654000=1.1006*10^-6*y*x^-2*(7874*x^3+(x-y)^3*-7872)
The horizontal axis is the r, the radius of the world, in meters.
The vertical access is s, the thickness of the iron shell, also in meters.

Notice that upper left is desaturated, because it's meaningless for the thickness to be larger than the radius. The function quickly drops down to around 5 km thick shell around a world with radius between 100 km (that's no moon) and 10,000 km (super-Earth).

For an object as large as the sun, the thickness would be 0.684 km. It keeps getting thinner because the surface gravity gets stronger, pulling down more on the shell, while the inside pressure stays the same. As a result, less and less thickness is required to do the job.

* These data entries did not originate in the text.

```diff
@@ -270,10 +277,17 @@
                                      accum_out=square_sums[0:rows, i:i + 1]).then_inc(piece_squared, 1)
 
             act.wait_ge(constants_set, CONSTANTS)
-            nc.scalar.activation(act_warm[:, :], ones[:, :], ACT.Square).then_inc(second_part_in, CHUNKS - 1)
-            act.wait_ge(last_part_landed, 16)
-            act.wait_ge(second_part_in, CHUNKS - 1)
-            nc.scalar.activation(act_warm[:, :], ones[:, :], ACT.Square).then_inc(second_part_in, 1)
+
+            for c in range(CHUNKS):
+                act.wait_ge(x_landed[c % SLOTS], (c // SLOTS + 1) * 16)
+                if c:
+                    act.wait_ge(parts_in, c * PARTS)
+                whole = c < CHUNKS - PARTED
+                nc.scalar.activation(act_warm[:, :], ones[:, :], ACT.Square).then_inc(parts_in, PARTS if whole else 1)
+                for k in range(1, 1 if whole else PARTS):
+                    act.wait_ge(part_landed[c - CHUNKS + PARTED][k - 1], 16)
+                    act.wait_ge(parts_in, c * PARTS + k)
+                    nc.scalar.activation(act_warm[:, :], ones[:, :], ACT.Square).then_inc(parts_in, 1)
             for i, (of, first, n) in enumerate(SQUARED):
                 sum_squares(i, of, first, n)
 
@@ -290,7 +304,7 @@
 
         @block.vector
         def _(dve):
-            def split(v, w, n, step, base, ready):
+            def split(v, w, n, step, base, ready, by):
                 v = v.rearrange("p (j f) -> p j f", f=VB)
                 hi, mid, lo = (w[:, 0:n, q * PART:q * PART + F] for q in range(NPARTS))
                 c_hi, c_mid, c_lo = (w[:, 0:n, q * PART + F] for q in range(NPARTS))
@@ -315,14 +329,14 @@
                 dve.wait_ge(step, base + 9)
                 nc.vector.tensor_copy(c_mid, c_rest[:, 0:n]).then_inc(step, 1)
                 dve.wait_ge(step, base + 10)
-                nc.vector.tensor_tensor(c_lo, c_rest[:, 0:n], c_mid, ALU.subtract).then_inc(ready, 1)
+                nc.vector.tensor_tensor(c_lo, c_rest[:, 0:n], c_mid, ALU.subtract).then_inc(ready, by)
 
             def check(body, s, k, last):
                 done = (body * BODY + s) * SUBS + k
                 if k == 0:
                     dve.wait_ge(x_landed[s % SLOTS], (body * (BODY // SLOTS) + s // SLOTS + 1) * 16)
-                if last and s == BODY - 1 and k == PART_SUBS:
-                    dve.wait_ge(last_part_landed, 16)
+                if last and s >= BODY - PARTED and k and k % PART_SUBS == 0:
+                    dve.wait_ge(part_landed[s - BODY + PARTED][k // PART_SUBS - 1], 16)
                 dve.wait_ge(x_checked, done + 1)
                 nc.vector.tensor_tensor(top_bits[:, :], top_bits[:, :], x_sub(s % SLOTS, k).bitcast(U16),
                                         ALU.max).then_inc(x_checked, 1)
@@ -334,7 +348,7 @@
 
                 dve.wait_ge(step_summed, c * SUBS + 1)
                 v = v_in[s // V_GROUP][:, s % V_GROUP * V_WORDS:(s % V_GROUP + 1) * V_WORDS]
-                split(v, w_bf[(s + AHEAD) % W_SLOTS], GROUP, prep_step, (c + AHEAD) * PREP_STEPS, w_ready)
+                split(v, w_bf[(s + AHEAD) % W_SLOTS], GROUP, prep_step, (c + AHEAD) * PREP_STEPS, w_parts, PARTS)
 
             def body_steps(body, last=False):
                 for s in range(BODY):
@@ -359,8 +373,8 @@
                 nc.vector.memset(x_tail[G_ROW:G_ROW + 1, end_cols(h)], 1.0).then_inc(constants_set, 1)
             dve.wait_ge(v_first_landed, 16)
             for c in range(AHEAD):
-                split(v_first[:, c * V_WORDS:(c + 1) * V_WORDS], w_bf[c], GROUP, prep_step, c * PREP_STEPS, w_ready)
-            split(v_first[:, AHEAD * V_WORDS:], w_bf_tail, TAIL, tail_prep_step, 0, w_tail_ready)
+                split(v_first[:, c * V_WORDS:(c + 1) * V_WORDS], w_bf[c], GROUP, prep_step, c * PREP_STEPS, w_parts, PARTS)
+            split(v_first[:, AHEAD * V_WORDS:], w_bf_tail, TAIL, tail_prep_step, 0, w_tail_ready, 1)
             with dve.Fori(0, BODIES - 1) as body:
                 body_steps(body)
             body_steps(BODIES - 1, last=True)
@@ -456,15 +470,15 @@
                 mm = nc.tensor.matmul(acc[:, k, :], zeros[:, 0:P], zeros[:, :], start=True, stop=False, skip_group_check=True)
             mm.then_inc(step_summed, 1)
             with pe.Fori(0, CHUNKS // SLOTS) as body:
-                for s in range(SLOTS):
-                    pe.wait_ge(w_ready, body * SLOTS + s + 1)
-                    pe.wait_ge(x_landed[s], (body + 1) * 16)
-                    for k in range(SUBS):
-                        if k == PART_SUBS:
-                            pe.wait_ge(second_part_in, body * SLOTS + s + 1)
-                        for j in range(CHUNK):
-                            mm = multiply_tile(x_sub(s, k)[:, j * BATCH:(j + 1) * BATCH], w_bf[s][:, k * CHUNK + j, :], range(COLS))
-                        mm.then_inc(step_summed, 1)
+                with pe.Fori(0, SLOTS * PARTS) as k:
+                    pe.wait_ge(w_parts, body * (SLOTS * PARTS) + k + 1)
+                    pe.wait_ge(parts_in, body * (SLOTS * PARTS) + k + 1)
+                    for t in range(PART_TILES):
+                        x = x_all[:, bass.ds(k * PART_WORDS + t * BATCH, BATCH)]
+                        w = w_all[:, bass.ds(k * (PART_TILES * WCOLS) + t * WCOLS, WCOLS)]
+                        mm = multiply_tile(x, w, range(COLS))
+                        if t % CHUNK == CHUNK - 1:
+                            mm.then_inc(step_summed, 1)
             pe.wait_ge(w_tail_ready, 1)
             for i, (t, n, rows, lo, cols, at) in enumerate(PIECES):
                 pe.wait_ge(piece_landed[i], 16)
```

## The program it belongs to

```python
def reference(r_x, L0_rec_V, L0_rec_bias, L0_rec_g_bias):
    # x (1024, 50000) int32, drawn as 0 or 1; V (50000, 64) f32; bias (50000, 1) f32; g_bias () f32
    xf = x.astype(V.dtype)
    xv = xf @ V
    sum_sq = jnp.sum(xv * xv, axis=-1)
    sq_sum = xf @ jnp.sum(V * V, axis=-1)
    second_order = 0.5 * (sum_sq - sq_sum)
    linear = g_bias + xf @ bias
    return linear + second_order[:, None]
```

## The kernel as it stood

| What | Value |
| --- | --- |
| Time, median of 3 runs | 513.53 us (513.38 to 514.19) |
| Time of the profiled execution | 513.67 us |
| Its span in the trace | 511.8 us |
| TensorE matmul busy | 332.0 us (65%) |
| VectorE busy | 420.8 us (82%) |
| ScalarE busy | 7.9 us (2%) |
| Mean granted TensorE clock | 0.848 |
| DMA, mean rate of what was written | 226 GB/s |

It's mostly the air inside that's responsible for the increased gravity, too!

Due to the Shell Theorem, people on the inside would experience free fall, no matter the size. Cities could be designed like rafts, lashed together.

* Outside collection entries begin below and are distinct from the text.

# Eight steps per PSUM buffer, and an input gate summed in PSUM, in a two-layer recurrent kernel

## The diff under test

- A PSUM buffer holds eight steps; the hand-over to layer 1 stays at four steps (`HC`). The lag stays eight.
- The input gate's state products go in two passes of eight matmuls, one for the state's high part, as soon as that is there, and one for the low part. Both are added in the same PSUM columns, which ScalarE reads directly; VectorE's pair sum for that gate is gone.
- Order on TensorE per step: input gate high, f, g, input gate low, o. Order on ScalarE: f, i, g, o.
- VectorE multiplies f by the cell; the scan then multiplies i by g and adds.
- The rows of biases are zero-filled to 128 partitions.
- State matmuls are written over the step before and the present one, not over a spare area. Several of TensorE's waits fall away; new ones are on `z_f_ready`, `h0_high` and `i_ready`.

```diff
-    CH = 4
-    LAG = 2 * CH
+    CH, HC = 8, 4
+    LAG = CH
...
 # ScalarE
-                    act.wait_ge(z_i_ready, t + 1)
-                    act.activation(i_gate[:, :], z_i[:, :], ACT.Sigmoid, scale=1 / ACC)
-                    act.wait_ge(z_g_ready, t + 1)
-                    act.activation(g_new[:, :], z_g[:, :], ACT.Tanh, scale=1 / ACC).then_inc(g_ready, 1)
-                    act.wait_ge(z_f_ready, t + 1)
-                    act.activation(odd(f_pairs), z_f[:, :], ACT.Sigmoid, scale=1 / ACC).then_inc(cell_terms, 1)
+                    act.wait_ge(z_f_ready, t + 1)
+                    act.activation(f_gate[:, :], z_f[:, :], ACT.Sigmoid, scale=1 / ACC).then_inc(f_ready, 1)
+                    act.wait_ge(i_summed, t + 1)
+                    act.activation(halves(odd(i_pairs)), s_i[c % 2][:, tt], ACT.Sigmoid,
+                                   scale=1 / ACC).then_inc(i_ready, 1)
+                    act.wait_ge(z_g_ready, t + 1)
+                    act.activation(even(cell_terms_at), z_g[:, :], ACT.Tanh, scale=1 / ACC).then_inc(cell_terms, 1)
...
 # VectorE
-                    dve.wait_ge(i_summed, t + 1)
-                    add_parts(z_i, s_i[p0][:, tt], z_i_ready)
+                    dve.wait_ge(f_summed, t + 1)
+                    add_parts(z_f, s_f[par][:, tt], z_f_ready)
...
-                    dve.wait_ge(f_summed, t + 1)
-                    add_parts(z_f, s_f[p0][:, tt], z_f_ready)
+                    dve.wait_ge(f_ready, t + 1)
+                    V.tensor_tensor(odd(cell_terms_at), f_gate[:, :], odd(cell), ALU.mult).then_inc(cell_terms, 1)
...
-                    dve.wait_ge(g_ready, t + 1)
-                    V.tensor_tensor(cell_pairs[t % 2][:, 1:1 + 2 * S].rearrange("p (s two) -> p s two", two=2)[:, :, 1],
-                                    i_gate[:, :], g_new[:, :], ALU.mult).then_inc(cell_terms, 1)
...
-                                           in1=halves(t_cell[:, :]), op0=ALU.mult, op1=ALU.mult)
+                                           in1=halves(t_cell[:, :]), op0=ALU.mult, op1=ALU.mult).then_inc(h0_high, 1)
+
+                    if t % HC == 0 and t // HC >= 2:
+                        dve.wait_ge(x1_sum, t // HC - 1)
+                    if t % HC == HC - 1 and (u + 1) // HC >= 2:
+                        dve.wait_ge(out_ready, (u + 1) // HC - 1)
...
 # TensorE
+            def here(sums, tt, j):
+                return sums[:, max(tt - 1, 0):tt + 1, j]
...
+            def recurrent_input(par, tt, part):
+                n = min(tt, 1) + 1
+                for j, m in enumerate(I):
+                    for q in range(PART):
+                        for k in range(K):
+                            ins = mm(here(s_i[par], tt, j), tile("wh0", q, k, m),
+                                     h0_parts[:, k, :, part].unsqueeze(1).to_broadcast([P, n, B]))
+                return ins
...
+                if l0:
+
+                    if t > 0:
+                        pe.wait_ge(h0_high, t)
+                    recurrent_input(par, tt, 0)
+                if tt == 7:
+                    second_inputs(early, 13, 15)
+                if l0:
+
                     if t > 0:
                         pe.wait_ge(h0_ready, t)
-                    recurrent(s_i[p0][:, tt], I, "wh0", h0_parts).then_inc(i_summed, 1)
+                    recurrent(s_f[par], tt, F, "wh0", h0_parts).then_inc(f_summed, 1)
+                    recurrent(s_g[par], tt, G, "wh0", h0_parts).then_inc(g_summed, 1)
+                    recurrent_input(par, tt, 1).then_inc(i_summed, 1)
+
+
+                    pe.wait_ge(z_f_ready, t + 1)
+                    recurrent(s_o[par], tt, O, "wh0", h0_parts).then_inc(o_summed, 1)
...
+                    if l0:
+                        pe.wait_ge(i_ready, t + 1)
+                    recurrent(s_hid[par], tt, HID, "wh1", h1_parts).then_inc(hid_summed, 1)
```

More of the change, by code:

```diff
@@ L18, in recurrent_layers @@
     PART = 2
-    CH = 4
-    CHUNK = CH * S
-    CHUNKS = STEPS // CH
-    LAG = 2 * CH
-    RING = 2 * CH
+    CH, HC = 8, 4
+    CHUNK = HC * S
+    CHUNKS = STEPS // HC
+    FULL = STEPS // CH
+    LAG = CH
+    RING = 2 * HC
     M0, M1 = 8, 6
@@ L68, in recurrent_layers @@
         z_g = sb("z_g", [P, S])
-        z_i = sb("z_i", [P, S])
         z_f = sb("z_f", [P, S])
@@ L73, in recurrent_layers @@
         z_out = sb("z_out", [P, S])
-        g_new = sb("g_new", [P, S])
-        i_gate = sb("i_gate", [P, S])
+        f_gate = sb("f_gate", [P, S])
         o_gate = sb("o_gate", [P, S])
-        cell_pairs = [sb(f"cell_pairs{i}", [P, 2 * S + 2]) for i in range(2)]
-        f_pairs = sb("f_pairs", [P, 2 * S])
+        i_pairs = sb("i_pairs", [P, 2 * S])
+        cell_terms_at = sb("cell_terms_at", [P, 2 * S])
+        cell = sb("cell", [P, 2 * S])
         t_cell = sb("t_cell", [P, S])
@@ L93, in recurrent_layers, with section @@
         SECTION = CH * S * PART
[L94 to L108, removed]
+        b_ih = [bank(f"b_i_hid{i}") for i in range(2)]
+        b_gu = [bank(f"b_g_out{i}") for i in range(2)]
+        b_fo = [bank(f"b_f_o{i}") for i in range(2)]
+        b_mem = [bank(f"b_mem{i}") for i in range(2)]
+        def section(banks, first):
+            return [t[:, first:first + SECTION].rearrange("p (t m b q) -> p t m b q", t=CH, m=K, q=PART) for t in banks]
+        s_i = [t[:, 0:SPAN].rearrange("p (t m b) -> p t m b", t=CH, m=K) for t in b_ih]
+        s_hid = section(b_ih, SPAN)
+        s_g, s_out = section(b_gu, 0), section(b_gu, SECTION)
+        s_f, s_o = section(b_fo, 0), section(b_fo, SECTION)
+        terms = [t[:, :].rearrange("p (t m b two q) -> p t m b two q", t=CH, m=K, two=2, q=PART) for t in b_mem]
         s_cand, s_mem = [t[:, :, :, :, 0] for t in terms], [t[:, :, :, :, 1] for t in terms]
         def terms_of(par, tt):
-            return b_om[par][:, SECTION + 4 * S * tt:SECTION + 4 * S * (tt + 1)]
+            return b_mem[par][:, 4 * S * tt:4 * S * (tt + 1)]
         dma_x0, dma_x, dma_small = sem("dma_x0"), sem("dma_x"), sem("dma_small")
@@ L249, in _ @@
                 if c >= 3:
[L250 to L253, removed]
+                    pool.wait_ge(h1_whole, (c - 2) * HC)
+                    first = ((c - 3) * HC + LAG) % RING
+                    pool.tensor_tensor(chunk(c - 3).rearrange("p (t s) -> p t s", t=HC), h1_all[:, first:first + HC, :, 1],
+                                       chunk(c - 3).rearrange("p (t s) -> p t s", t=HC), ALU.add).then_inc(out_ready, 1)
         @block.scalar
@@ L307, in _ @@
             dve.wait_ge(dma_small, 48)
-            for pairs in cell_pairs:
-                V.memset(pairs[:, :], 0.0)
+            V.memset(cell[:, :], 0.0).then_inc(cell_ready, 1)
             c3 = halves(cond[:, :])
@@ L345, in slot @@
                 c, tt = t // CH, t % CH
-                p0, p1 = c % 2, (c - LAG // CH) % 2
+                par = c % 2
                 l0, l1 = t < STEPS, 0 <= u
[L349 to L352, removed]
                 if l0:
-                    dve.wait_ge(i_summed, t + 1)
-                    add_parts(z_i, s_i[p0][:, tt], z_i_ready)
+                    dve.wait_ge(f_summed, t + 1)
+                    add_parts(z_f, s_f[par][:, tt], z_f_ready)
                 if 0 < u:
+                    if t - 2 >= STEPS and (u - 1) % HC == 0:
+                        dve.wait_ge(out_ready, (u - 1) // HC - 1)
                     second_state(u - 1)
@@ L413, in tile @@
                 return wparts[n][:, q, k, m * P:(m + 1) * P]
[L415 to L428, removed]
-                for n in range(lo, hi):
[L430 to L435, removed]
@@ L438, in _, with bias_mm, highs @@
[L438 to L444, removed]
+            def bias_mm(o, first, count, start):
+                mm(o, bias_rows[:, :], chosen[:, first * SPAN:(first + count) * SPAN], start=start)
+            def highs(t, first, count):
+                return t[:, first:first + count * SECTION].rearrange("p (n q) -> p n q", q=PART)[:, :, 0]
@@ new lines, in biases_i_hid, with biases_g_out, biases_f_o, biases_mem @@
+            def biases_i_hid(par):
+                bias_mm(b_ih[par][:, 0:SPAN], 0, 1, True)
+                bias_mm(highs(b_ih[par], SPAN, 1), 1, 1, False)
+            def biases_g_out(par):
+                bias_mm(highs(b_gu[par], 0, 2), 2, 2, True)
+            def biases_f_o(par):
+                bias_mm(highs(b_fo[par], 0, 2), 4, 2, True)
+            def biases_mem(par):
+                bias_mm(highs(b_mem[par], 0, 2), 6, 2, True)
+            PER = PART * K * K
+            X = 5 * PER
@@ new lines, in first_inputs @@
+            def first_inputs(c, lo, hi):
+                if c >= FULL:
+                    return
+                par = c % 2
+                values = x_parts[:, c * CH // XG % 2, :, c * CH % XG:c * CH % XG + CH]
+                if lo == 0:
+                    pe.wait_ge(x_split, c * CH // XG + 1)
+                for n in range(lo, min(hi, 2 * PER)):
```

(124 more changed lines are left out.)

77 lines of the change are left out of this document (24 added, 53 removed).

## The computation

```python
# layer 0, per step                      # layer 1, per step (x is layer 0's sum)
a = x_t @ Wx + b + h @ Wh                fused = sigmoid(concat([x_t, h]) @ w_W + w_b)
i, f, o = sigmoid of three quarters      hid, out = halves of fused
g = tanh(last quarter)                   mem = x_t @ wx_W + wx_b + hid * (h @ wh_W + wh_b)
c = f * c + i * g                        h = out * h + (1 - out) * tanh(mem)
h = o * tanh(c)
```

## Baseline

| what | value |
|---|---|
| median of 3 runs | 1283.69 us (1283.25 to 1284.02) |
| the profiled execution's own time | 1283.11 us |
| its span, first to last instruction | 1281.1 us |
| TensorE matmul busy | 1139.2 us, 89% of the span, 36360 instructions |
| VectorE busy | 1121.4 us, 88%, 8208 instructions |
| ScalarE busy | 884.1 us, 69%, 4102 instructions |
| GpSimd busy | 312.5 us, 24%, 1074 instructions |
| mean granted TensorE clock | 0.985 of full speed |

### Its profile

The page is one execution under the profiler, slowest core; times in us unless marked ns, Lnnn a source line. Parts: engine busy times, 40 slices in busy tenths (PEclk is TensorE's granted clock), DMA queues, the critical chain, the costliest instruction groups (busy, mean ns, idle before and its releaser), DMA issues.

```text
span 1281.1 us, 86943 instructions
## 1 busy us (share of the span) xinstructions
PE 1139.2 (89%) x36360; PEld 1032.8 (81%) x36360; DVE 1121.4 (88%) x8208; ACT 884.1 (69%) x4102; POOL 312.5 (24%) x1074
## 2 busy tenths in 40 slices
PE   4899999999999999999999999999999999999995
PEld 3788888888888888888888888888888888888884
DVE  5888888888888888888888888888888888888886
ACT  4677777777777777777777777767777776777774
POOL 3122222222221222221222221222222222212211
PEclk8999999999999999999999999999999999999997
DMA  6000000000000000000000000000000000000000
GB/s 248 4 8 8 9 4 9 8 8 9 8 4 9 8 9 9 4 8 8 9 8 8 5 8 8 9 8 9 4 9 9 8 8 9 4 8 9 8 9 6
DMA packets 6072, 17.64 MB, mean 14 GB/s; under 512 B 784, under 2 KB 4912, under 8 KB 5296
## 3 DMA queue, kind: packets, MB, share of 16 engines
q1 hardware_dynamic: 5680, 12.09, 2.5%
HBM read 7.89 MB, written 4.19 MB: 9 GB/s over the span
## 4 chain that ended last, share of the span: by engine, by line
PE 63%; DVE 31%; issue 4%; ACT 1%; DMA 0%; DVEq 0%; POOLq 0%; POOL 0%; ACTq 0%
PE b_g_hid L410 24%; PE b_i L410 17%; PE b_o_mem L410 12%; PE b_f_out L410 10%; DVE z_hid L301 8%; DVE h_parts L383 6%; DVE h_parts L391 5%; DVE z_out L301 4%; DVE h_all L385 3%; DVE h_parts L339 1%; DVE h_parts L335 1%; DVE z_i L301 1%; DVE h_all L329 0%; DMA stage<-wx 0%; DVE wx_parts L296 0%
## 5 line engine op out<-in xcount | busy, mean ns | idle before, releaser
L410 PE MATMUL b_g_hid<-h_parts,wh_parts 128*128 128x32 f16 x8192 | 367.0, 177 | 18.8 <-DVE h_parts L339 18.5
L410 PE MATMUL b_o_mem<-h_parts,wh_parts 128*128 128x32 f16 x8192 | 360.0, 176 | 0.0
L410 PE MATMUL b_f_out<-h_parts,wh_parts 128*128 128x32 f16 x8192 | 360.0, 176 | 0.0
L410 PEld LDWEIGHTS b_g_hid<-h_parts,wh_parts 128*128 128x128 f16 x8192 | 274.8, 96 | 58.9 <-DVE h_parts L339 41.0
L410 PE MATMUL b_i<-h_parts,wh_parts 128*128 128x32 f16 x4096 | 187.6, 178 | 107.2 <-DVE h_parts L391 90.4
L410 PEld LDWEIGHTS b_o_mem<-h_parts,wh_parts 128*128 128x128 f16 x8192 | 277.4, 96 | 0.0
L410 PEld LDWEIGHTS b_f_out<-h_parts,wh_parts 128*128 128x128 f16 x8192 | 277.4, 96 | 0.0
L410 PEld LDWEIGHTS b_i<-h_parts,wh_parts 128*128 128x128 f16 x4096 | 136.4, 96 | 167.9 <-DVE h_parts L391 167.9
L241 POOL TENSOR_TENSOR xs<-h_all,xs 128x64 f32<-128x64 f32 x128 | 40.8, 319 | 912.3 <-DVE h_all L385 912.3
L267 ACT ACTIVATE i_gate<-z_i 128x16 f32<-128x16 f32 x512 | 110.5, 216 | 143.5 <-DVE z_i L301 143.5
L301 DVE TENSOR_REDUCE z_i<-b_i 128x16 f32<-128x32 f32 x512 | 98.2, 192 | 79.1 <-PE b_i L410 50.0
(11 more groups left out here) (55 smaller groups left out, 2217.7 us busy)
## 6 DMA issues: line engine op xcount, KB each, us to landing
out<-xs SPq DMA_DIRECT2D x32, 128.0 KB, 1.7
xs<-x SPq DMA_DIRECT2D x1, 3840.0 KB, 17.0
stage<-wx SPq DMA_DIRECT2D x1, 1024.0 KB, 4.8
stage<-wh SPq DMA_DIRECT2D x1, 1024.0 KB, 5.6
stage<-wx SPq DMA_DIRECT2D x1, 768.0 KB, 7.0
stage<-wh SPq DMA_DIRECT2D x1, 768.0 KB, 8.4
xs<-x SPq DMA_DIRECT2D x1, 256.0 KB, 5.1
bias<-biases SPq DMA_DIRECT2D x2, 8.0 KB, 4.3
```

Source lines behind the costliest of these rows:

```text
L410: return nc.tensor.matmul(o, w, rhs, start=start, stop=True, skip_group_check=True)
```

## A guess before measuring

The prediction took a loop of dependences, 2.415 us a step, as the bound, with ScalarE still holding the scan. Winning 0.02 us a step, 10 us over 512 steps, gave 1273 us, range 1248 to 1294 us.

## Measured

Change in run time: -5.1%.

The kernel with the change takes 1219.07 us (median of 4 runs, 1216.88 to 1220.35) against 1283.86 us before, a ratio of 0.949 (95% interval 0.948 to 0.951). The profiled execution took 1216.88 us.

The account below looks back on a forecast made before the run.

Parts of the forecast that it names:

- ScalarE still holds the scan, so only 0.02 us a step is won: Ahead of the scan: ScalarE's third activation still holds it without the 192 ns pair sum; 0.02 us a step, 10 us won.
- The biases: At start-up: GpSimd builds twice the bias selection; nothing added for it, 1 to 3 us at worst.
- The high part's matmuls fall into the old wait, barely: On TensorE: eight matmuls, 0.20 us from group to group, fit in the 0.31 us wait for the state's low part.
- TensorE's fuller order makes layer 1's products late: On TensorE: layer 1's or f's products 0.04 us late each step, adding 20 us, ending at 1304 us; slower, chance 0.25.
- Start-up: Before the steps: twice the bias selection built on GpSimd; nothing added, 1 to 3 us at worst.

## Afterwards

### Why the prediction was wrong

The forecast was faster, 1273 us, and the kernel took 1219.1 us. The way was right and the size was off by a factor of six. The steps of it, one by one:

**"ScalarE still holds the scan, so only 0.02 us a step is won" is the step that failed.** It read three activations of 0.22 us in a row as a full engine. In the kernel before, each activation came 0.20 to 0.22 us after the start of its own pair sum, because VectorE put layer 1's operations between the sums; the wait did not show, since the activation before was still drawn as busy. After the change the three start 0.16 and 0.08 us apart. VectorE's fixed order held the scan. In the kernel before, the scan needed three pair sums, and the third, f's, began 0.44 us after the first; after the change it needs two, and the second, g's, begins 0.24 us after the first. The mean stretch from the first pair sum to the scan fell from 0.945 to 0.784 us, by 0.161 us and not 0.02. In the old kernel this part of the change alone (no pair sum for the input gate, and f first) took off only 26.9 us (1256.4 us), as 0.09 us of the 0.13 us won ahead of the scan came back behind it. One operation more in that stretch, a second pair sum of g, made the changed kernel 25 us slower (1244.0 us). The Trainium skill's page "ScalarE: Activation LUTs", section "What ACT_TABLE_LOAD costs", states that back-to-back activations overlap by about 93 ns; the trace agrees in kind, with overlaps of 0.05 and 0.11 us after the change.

Just don't let your world spring a leak. Too much decrease in air pressure would put too much load on the shell. Enough inward force could cause the metal to buckle, and the whole world to collapse in on its self.

You could set up a fusion reactor to act as a miniature sun in the center. It could use exhaust to maintain it's position in the center. At night, it could power down, and condense water on its cooling surfaces to acquire hydrogen for the next day's sunshine.

Sounds like a fun science fiction world to explore!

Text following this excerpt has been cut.